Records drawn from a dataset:
==============================
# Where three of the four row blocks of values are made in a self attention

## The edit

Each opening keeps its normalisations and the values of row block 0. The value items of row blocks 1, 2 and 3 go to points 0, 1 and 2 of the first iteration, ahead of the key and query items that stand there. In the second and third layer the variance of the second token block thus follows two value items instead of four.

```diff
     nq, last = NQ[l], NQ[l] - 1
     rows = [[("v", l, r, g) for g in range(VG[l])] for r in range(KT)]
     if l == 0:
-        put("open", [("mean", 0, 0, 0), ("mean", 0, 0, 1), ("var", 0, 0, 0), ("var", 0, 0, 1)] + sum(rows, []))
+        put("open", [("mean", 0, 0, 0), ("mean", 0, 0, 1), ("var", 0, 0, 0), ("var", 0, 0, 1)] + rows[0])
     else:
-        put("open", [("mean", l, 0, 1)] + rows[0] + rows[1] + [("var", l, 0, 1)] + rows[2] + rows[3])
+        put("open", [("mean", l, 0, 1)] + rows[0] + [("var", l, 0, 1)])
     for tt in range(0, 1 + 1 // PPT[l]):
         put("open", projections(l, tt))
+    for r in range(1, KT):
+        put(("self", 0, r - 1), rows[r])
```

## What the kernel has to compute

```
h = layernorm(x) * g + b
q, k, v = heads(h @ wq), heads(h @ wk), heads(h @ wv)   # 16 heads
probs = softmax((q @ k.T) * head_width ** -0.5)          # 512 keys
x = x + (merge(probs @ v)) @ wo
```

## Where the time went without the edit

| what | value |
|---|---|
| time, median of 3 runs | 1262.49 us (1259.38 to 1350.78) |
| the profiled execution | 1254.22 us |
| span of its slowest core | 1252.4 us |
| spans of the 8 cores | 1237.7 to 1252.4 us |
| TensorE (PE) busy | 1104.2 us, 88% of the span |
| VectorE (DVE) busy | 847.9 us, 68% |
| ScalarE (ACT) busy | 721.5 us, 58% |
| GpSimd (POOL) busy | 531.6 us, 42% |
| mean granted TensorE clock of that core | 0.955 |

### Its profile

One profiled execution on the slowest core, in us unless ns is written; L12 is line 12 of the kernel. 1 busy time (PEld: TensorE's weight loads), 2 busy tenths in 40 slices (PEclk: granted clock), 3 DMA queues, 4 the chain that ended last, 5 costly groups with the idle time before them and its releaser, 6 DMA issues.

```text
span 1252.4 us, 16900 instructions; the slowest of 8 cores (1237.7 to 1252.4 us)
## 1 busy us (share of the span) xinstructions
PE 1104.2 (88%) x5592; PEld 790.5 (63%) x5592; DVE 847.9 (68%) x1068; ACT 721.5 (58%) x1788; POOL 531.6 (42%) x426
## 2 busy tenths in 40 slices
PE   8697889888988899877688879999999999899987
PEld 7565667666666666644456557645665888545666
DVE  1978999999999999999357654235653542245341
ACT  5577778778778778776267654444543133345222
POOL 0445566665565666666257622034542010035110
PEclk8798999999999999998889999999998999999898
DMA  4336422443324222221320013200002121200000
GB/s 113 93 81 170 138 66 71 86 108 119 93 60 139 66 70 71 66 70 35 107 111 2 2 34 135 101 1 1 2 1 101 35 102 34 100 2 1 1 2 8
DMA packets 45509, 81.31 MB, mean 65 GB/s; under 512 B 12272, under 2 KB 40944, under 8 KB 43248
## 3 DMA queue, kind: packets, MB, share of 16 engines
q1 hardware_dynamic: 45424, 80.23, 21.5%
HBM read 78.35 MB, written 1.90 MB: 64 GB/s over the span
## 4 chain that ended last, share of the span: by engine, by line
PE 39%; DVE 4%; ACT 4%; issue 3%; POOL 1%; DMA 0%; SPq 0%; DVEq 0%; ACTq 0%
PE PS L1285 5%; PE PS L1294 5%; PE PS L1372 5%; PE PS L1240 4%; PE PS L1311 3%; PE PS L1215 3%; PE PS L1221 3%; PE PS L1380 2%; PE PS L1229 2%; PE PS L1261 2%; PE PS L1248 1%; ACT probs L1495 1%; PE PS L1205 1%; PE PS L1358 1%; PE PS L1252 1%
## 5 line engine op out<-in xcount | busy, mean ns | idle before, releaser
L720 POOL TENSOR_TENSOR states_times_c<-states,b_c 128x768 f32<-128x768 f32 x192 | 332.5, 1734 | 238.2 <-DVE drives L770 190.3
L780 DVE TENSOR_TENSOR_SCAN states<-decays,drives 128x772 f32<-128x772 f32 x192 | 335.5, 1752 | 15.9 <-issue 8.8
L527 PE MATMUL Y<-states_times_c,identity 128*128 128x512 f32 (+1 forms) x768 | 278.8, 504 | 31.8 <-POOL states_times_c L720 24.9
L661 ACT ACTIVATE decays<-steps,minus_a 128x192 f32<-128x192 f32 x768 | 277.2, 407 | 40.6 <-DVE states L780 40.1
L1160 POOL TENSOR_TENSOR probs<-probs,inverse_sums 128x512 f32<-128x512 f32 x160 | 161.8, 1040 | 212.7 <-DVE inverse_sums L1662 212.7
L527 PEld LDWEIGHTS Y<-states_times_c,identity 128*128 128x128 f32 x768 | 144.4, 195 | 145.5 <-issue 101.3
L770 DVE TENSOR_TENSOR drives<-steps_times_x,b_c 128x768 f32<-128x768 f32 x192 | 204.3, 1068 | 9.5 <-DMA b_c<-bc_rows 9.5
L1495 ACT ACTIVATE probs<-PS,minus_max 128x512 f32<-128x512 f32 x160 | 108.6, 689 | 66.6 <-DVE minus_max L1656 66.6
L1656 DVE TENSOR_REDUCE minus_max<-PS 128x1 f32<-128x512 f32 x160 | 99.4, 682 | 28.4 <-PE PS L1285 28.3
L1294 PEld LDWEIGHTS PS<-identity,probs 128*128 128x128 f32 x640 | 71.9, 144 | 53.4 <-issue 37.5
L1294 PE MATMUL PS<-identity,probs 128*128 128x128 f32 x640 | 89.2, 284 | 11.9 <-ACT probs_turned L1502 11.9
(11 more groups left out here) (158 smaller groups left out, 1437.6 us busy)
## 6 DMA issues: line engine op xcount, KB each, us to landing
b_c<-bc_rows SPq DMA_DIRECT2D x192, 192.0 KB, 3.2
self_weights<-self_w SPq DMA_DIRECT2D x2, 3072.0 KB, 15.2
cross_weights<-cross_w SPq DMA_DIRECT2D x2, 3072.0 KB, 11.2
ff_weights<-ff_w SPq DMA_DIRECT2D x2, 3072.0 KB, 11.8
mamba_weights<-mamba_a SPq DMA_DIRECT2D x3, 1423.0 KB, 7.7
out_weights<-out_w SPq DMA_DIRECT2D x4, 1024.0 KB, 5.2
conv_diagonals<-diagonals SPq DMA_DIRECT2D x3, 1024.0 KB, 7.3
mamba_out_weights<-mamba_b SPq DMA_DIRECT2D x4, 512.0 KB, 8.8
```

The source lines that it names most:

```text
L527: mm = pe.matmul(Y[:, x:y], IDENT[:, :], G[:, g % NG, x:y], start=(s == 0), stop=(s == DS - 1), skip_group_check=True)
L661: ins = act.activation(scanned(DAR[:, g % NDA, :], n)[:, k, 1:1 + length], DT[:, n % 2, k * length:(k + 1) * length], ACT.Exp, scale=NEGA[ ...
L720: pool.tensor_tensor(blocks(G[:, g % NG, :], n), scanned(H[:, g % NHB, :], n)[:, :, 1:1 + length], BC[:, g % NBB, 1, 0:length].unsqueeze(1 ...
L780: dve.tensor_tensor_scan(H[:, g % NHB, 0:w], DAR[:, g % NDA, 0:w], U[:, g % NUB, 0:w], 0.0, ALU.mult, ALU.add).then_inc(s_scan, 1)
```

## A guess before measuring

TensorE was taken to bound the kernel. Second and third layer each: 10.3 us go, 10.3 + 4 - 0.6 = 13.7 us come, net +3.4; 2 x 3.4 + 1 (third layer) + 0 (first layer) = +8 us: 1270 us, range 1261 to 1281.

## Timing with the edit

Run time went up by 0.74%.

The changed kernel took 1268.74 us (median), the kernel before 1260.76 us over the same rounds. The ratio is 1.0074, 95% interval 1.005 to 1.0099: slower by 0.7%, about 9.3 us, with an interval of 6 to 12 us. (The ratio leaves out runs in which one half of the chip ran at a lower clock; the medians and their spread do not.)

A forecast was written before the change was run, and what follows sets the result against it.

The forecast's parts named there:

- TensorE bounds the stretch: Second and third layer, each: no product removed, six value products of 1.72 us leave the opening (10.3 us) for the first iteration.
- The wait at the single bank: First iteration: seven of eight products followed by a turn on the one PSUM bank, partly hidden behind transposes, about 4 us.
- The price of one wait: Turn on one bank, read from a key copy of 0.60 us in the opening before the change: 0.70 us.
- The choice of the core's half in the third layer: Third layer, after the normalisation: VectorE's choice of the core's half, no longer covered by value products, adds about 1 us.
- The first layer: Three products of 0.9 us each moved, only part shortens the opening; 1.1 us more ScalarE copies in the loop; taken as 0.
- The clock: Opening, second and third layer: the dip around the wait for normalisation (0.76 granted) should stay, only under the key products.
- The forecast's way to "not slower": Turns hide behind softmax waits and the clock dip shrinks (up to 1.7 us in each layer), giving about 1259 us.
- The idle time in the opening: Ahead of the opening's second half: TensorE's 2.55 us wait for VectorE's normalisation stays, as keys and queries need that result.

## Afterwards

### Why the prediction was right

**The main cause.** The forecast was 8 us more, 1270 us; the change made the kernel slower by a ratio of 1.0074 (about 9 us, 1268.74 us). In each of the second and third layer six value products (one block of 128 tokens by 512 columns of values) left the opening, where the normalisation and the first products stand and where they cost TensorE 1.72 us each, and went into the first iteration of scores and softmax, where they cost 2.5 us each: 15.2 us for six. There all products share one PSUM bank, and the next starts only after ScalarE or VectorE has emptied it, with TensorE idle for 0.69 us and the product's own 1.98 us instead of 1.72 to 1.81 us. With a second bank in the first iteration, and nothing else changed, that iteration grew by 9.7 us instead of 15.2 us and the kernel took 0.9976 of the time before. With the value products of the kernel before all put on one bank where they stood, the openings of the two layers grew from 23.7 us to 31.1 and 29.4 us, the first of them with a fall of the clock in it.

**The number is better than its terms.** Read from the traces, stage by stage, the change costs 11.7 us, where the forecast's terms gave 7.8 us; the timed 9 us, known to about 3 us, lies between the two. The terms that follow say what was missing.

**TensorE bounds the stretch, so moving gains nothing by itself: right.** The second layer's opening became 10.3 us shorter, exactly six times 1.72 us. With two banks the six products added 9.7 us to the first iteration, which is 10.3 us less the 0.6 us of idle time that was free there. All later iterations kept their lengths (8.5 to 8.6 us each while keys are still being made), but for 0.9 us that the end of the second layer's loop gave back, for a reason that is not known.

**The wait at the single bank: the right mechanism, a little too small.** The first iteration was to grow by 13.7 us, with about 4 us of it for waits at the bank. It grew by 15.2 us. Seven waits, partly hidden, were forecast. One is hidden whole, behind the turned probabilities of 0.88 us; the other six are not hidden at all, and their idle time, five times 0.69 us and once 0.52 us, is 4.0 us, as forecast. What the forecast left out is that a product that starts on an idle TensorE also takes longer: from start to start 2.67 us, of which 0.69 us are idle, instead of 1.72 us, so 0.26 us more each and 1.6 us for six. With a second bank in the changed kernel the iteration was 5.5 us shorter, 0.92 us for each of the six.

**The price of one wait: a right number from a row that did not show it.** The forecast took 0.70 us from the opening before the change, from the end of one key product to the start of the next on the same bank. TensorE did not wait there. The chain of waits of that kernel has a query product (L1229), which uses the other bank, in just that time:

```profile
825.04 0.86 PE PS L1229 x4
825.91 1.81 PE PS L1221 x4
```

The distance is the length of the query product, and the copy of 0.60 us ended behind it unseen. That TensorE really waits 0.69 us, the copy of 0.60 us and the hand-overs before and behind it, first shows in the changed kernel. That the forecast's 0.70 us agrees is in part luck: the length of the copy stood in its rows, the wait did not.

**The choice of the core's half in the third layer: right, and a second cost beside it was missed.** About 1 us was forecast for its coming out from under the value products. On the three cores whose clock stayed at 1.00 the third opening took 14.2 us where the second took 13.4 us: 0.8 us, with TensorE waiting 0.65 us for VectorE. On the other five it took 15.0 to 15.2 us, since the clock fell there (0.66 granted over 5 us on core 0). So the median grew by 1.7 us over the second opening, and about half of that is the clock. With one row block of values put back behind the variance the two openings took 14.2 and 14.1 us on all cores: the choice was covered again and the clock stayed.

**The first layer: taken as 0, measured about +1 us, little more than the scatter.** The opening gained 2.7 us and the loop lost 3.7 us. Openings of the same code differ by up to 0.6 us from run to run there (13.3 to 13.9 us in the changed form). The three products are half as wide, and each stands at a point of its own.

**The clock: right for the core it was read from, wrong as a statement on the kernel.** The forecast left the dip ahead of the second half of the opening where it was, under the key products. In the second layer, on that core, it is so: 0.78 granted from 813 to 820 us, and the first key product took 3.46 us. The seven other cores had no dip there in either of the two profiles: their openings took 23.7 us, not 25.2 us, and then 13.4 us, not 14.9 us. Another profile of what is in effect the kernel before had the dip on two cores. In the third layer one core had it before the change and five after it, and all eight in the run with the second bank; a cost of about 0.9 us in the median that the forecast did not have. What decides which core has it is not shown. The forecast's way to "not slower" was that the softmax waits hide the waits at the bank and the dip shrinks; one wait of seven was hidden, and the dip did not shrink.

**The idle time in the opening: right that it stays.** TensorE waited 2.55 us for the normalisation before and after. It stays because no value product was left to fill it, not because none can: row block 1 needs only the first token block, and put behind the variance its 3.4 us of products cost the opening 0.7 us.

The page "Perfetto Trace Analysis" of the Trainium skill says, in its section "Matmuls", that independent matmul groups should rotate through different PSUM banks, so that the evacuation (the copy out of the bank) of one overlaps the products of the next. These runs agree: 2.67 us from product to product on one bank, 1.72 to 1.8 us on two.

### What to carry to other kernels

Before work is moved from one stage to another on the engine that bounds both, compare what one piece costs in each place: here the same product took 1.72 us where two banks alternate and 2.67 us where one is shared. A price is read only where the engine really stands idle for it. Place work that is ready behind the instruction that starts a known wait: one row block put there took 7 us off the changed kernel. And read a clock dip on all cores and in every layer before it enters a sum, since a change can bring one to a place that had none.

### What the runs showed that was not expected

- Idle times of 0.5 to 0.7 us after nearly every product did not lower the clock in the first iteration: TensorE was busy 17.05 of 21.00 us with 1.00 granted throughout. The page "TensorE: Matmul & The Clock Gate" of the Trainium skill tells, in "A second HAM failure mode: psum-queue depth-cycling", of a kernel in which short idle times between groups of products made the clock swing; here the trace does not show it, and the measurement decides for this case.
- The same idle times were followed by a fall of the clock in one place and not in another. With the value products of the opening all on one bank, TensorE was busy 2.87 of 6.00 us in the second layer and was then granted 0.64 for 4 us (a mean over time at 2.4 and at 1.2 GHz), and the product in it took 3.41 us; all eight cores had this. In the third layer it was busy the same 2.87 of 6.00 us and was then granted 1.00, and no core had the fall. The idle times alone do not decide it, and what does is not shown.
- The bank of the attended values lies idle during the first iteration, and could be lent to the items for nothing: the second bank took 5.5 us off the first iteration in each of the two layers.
==============================
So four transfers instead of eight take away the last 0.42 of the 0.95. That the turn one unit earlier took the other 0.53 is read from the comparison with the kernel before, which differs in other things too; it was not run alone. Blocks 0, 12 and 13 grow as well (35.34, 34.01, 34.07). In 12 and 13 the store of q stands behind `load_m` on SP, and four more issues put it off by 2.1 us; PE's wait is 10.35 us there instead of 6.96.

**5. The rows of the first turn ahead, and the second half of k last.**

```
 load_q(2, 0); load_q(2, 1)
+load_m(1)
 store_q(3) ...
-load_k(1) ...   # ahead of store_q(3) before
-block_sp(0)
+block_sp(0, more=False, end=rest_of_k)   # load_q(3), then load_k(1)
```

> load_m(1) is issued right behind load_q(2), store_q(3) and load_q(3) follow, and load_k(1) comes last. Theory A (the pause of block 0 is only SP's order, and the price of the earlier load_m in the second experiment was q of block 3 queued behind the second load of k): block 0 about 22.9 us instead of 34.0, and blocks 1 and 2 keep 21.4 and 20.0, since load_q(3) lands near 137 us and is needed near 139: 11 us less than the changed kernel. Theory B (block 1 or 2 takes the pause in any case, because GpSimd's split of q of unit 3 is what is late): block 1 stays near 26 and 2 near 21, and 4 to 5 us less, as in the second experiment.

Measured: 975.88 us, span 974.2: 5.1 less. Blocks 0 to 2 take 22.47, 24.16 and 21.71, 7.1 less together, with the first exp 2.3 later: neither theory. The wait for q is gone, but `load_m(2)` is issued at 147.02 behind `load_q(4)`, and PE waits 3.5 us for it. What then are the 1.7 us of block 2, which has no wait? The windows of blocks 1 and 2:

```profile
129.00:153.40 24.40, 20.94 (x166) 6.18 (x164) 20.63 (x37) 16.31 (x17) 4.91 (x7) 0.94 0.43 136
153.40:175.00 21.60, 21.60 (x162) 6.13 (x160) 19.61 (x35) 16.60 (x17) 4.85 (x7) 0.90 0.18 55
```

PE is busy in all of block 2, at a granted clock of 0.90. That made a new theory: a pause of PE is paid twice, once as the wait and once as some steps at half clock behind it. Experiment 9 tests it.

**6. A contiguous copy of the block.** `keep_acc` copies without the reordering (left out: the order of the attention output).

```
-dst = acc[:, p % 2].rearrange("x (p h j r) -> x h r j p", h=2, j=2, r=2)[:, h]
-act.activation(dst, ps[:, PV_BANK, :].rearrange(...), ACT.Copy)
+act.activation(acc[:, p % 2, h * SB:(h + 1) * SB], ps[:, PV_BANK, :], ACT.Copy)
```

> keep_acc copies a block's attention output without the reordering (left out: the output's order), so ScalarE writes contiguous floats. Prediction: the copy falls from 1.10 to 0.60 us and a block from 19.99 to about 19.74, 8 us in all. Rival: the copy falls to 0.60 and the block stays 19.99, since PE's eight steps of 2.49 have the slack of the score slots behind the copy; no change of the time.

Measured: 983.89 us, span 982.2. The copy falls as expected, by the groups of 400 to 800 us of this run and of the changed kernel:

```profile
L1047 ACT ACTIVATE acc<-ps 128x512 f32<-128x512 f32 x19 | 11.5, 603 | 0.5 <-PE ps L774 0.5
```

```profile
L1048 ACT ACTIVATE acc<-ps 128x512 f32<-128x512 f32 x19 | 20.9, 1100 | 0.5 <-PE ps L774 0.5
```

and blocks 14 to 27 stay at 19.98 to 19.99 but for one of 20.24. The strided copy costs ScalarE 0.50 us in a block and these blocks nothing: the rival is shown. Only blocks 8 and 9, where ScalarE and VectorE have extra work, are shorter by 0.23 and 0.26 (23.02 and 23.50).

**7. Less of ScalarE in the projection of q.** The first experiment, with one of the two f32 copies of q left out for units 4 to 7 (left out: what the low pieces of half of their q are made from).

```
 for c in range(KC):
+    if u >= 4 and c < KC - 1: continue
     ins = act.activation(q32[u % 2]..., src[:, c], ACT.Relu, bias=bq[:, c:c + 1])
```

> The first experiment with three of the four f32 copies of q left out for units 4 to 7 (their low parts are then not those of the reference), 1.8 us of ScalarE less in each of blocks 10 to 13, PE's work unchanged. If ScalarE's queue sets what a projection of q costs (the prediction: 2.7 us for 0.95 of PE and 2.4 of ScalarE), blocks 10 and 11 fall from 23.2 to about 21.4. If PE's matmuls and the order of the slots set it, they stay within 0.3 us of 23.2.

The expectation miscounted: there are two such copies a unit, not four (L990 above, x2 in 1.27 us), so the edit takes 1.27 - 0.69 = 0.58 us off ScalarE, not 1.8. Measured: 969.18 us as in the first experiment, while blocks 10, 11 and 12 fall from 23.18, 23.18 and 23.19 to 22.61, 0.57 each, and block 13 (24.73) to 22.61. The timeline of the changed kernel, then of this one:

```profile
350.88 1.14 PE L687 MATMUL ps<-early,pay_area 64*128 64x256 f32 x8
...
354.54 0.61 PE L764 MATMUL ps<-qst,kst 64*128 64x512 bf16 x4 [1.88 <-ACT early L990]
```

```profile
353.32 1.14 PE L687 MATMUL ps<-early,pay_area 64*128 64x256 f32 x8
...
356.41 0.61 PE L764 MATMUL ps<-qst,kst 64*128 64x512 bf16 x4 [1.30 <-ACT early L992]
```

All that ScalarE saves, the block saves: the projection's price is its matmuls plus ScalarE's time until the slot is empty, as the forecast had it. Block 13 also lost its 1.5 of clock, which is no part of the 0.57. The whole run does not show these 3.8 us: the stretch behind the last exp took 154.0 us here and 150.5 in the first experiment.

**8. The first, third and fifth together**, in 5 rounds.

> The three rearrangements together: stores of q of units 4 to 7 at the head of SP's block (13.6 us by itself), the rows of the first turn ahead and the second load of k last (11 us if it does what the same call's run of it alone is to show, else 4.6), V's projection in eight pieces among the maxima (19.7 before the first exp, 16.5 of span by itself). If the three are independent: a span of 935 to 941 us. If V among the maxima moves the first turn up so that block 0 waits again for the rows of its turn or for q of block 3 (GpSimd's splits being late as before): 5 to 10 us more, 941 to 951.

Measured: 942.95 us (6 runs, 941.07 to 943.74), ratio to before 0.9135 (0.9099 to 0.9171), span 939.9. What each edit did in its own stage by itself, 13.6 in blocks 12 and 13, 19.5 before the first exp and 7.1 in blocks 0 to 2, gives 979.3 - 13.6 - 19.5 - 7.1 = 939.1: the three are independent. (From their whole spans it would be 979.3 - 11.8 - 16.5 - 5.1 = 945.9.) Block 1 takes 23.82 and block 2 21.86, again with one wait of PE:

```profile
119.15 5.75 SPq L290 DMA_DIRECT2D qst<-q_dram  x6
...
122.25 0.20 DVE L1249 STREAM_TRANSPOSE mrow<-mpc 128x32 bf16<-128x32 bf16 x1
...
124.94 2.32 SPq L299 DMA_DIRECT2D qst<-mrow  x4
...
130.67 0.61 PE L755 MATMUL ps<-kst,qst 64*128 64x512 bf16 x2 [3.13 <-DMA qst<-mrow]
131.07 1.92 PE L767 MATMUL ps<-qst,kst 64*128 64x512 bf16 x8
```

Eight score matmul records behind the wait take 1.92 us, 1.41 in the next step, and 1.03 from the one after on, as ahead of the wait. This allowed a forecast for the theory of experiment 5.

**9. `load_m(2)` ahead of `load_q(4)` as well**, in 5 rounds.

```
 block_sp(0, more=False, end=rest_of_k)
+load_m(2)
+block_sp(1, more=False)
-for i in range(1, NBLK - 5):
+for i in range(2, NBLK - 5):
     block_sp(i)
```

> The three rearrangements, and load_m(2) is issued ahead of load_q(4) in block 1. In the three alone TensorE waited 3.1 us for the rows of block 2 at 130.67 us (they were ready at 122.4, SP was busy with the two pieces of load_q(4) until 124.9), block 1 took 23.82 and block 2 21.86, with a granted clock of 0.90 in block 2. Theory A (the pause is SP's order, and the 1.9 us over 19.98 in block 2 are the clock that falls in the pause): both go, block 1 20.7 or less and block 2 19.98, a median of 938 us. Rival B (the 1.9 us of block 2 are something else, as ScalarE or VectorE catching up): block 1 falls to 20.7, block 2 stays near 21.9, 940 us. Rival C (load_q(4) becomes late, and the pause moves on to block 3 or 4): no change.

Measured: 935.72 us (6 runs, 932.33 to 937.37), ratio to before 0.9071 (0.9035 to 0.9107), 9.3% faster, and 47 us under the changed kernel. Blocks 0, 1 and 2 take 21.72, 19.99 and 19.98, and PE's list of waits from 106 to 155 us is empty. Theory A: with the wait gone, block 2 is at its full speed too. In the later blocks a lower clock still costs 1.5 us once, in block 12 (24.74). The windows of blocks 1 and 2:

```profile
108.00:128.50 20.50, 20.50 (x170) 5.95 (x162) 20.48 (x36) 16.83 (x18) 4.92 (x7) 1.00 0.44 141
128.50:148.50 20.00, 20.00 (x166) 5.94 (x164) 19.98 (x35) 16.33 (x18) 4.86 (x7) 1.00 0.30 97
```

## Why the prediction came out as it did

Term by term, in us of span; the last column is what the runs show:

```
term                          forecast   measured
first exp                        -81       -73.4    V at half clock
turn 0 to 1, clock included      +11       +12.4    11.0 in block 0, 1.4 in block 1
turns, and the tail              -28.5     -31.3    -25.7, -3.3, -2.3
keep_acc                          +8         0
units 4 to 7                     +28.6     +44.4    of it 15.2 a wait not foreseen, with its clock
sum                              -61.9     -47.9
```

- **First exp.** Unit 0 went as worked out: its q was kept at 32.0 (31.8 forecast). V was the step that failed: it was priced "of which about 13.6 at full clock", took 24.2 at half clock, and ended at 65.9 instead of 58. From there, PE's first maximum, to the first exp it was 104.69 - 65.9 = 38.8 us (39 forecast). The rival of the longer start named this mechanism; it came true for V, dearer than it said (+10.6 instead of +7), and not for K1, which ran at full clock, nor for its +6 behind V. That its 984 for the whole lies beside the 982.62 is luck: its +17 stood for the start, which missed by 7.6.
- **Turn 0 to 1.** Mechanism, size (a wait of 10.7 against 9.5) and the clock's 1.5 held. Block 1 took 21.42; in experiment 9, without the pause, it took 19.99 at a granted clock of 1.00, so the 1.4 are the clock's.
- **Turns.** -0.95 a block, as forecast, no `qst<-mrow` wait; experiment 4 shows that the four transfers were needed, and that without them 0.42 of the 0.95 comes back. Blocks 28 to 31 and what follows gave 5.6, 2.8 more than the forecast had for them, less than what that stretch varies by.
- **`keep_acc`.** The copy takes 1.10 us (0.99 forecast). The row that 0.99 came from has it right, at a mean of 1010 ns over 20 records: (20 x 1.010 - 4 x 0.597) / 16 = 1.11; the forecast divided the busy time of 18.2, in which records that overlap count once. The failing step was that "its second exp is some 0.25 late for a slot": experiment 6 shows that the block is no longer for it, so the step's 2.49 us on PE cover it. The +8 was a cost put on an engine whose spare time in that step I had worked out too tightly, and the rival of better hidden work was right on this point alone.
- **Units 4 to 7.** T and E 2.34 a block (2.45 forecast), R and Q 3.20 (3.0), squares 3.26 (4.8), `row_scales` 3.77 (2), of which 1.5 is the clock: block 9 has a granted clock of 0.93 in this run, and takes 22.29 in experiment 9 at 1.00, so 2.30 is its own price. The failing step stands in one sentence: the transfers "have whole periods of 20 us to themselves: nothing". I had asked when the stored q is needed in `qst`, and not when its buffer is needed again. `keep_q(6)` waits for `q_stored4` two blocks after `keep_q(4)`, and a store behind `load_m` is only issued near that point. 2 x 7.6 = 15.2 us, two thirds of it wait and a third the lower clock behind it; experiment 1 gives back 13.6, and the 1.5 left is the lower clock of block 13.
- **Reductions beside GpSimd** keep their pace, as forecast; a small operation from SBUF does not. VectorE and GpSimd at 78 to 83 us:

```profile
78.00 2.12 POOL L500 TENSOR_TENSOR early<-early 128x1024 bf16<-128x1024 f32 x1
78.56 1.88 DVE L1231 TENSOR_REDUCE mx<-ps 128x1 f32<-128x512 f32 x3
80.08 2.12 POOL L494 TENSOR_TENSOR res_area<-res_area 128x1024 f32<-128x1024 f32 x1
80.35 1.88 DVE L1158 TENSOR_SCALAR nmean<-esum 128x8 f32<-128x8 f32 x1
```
==============================
== Your assignment ==
Whenever "lost" occurs in a line above, copy that line.

== Task solution ==
**The first layer: taken as 0, measured about +1 us, little more than the scatter.** The opening gained 2.7 us and the loop lost 3.7 us. Openings of the same code differ by up to 0.6 us from run to run there (13.3 to 13.9 us in the changed form). The three products are half as wide, and each stands at a point of its own.
All that ScalarE saves, the block saves: the projection's price is its matmuls plus ScalarE's time until the slot is empty, as the forecast had it. Block 13 also lost its 1.5 of clock, which is no part of the 0.57. The whole run does not show these 3.8 us: the stretch behind the last exp took 154.0 us here and 150.5 in the first experiment.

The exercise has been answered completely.